_Supplied material_:
-*-*-

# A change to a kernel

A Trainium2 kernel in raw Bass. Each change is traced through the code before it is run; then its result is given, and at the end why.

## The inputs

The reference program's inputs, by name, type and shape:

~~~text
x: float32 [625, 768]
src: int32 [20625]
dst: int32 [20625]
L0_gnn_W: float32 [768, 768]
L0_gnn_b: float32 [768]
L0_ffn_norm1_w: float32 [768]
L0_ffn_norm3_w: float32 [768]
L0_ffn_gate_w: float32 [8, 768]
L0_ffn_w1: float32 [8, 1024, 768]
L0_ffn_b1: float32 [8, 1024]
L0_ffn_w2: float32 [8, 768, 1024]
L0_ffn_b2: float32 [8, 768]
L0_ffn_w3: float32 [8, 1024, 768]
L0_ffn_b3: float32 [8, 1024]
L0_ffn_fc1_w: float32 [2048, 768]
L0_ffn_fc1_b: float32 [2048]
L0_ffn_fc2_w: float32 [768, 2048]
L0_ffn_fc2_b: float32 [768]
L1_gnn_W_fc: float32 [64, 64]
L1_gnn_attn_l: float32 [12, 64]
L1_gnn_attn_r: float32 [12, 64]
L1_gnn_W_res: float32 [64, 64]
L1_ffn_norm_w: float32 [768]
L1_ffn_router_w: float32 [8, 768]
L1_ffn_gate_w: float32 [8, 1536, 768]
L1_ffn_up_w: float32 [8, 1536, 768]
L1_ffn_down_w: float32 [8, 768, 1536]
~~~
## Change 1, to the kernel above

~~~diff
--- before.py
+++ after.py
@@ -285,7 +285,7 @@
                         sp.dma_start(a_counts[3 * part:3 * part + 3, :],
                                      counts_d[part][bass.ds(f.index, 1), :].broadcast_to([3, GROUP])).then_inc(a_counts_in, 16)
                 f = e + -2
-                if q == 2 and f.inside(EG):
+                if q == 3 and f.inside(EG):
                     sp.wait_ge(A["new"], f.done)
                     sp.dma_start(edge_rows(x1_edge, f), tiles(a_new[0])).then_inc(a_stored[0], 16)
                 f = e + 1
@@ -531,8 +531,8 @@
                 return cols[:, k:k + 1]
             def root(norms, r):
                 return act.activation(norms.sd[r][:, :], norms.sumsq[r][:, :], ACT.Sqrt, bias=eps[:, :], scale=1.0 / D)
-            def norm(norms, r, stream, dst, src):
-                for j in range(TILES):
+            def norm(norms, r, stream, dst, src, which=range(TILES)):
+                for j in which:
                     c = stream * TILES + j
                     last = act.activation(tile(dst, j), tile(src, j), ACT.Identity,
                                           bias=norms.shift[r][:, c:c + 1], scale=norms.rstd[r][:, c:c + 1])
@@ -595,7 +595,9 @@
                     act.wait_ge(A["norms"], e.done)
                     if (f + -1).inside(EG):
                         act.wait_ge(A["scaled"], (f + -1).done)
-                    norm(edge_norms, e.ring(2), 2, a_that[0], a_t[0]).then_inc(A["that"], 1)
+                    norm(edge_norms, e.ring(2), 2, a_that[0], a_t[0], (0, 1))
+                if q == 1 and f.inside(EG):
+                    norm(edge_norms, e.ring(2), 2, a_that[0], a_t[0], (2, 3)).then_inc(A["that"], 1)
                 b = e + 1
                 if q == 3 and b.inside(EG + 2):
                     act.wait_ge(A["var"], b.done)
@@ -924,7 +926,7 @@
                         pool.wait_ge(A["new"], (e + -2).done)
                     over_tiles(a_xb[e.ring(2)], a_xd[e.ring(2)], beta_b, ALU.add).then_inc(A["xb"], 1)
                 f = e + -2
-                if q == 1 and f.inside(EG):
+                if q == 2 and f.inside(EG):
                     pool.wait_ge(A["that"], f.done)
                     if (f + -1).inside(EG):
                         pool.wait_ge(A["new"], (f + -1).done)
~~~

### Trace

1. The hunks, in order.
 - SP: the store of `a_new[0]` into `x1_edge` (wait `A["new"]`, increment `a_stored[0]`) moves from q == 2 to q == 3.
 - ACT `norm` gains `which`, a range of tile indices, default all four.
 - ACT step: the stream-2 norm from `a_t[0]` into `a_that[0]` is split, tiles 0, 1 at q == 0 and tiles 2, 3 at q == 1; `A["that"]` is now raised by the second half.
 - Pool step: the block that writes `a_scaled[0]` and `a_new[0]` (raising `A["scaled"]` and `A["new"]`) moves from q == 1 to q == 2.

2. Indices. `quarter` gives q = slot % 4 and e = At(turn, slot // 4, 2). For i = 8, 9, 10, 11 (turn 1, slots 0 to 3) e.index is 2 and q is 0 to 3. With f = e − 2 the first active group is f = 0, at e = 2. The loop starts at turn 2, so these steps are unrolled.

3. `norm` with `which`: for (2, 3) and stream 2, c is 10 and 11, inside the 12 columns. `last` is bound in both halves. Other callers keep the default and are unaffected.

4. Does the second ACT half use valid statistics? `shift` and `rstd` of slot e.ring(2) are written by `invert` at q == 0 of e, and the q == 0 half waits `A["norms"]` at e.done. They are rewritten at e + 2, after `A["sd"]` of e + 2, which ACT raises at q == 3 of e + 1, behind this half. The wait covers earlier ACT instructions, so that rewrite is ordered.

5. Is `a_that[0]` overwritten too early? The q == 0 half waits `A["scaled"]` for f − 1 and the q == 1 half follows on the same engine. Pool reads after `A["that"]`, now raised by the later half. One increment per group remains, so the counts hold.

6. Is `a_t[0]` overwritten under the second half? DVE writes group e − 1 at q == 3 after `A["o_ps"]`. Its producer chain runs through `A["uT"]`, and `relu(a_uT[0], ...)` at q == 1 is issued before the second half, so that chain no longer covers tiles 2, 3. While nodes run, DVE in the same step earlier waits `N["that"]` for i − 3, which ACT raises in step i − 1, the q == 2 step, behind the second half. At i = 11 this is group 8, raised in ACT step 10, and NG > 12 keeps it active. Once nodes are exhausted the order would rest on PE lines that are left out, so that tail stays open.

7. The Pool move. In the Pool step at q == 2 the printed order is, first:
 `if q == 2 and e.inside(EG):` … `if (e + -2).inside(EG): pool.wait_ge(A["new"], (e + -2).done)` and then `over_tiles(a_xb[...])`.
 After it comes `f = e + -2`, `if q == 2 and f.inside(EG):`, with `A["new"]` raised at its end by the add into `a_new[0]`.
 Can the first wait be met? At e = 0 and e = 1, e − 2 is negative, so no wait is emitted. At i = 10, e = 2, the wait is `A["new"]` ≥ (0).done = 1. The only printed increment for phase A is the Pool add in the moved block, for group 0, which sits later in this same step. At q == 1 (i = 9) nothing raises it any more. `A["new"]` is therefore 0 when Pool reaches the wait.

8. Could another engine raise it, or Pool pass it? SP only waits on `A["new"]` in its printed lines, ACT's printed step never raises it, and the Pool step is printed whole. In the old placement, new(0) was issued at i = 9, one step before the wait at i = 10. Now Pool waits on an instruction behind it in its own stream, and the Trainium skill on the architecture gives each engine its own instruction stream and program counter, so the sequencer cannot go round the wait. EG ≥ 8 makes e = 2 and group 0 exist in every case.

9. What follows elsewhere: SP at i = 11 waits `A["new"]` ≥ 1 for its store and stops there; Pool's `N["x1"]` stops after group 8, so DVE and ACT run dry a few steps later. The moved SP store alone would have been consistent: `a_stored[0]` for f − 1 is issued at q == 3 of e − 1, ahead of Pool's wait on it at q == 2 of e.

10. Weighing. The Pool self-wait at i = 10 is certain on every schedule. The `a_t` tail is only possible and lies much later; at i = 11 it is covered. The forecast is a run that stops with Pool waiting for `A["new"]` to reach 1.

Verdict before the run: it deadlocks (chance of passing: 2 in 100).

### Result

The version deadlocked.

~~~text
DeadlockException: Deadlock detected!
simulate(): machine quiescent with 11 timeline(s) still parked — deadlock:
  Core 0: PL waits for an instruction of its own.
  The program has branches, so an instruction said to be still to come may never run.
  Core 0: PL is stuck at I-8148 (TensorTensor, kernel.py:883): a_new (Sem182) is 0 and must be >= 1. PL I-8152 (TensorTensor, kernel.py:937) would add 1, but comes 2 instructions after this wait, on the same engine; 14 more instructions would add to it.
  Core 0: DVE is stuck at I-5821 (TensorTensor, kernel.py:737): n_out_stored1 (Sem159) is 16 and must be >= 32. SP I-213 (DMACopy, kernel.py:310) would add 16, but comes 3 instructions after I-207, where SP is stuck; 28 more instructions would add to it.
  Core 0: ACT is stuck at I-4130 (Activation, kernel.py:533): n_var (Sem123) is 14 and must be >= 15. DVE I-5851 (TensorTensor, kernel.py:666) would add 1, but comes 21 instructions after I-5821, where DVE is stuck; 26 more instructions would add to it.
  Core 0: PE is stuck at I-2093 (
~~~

-*-*-

_Problem description_:
Tally the lines of the preceding listing in which the word "default" appears; state nothing but the total.

_Task solution_:
2